Functions annotated with #fbip are verified by the check_fbip_enforcement() pass — if any allocation site is not covered by reuse, a diagnostic is emitted. Functions where all COW operations are provably StaticUnique are detected by is_auto_fbip() as automatically FBIP without annotation.

FBIP diagnostics are emitted with the ORI_DUMP_AFTER_ARC=1 flag.

Prior Art

Lean 4 (src/Lean/Compiler/IR/ExpandResetReuse.lean) is the direct inspiration. Lean pioneered the token-based reset/reuse pattern: Reset marks a value for potential reuse, Reuse constructs using the token’s memory, and expansion generates the IsShared conditional. Ori’s implementation follows Lean’s design closely, with additions for cross-block detection (Lean’s version is intra-block only), projection-increment erasure, self-set elimination, and collection recycling.

Koka and the Perceus paper formalize reuse as part of the Perceus framework and introduce the FBIP concept. Koka’s implementation focuses on proving that functional programs can achieve in-place mutation through careful reuse analysis. The FP2 paper (2023) extends this with fully in-place functional programming, where the compiler guarantees zero net allocation for qualifying functions.

Swift (lib/SILOptimizer/ARC/) uses a related but different optimization for COW containers: Swift’s isKnownUniquelyReferenced check enables in-place mutation of copy-on-write collections. This is a runtime check similar to Ori’s IsShared, but Swift applies it at the collection API level rather than at the constructor level.

Design Tradeoffs

Detection then expansion vs direct emission. Ori separates detection (producing Reset/Reuse intermediates) from expansion (lowering to IsShared + branches). The alternative — emitting the conditional structure directly during detection — would avoid the intermediate instructions but would make the detection pass much more complex (it would need to manage block splitting, phi nodes, and projection analysis simultaneously). The two-phase approach keeps each phase focused.

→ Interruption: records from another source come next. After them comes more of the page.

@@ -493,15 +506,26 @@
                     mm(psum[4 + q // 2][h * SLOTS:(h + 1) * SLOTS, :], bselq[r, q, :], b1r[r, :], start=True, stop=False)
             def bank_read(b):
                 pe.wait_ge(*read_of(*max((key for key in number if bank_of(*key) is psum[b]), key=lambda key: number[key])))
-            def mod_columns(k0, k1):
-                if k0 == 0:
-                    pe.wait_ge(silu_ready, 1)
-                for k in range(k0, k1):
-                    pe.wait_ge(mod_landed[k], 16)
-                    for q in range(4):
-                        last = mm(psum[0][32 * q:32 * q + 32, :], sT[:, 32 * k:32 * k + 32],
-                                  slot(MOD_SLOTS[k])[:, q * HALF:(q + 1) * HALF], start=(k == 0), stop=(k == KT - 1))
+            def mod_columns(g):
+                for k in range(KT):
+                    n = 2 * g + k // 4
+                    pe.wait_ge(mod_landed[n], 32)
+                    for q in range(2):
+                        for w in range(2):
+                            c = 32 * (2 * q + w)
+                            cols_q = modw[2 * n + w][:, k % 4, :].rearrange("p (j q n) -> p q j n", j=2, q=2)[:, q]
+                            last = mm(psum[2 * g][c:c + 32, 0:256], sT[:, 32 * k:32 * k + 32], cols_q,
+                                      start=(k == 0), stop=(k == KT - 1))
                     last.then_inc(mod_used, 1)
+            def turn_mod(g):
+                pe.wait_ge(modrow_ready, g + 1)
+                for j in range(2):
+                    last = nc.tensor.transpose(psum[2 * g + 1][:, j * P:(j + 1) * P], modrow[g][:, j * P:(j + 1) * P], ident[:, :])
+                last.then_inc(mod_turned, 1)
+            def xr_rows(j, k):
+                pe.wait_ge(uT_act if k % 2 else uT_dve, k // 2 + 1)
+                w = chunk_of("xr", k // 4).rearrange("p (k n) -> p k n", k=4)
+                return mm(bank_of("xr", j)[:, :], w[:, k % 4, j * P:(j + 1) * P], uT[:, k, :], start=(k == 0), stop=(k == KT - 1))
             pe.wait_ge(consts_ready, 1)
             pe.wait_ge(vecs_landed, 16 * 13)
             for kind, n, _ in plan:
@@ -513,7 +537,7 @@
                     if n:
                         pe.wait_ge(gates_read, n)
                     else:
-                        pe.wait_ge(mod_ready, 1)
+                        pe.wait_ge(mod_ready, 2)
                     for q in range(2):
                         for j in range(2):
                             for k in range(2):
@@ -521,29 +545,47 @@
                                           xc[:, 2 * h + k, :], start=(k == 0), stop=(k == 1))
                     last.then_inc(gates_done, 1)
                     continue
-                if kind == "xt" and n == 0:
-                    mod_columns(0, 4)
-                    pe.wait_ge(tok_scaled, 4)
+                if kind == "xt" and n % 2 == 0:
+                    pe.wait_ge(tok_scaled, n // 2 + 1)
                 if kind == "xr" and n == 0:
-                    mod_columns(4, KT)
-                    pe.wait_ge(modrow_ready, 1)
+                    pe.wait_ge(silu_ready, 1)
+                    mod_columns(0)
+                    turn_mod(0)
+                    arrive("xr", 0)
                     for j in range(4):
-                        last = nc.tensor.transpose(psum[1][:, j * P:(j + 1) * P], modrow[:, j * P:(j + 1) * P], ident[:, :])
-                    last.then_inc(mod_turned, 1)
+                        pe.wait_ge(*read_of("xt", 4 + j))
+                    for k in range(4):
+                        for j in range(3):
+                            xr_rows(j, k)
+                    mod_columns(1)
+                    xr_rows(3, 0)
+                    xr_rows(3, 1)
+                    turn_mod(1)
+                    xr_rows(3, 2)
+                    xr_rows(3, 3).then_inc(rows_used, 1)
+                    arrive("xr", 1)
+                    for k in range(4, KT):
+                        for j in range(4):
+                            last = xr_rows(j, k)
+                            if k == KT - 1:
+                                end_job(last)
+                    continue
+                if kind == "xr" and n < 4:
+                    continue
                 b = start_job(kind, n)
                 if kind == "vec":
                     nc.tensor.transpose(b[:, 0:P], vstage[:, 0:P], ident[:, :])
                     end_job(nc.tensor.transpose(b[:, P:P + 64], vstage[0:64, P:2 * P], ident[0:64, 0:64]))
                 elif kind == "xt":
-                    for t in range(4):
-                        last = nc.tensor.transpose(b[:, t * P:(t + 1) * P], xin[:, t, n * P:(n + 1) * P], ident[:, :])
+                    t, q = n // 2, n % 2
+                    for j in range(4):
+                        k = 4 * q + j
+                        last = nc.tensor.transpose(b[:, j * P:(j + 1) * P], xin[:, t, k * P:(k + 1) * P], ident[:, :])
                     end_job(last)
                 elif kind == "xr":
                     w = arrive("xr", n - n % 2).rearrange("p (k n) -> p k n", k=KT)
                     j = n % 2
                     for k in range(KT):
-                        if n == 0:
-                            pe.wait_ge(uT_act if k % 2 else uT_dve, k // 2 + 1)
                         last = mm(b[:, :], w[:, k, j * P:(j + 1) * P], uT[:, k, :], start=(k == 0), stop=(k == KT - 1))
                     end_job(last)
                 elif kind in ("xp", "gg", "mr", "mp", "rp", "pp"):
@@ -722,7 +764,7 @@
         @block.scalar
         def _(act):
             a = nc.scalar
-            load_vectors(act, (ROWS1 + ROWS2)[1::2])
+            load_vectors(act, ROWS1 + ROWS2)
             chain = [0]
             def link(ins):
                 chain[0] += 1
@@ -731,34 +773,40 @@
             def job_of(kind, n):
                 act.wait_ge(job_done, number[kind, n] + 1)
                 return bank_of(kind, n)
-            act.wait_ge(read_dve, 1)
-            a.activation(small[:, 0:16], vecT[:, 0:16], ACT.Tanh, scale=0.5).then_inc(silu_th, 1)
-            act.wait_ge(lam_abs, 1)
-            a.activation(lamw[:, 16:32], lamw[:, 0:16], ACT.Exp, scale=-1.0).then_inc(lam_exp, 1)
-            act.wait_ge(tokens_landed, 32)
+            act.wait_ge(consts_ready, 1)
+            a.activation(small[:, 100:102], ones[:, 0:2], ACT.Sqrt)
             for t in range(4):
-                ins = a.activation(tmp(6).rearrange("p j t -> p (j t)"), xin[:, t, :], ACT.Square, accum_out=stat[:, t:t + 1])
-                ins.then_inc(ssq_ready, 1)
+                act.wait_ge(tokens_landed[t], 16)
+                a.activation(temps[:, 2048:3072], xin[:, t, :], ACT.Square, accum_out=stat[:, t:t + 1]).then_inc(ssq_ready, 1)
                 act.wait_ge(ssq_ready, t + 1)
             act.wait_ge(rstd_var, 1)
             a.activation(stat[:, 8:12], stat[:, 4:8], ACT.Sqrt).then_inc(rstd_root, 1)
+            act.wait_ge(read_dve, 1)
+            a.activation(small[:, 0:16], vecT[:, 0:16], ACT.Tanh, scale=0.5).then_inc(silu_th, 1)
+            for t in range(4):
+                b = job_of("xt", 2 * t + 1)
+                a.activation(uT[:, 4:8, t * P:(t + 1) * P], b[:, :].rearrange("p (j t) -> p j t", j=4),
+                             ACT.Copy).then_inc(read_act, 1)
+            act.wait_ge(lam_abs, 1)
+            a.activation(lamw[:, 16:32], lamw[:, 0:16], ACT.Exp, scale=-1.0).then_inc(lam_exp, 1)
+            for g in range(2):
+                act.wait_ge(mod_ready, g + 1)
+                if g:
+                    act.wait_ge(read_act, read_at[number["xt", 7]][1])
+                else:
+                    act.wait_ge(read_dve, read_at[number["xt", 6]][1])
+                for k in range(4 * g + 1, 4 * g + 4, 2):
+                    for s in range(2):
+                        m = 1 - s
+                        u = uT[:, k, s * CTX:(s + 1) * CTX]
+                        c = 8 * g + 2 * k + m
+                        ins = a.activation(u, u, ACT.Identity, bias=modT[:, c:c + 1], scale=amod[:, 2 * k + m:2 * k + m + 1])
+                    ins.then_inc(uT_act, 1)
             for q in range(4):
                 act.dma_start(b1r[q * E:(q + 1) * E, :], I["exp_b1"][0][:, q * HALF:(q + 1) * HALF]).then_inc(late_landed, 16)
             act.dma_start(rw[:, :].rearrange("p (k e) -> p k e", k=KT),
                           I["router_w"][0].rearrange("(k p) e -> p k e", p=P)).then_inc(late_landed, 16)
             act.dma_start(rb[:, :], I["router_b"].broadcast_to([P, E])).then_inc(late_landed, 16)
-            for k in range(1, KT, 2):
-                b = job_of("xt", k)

Conservative type matching. Reuse requires exact type equality, not structural compatibility. A Point { x: int, y: int } cannot be reused for a Vec2 { x: int, y: int } even though they have identical layout. This is conservative but safe — relaxing the constraint would require layout analysis that does not yet exist.

Collection exclusion. Collections are excluded from constructor-level reuse because their buffer size depends on capacity, not element count. A list with capacity 100 and length 3 cannot be reused for a list with capacity 4 and length 4. Collection recycling handles the buffer-level optimization separately.

Cross-block detection complexity. Cross-block reuse requires dominator and post-dominator trees plus refined liveness, adding significant complexity. The benefit — catching recursive patterns like list map — justifies this because recursive transformations are among the most allocation-intensive patterns in functional programs.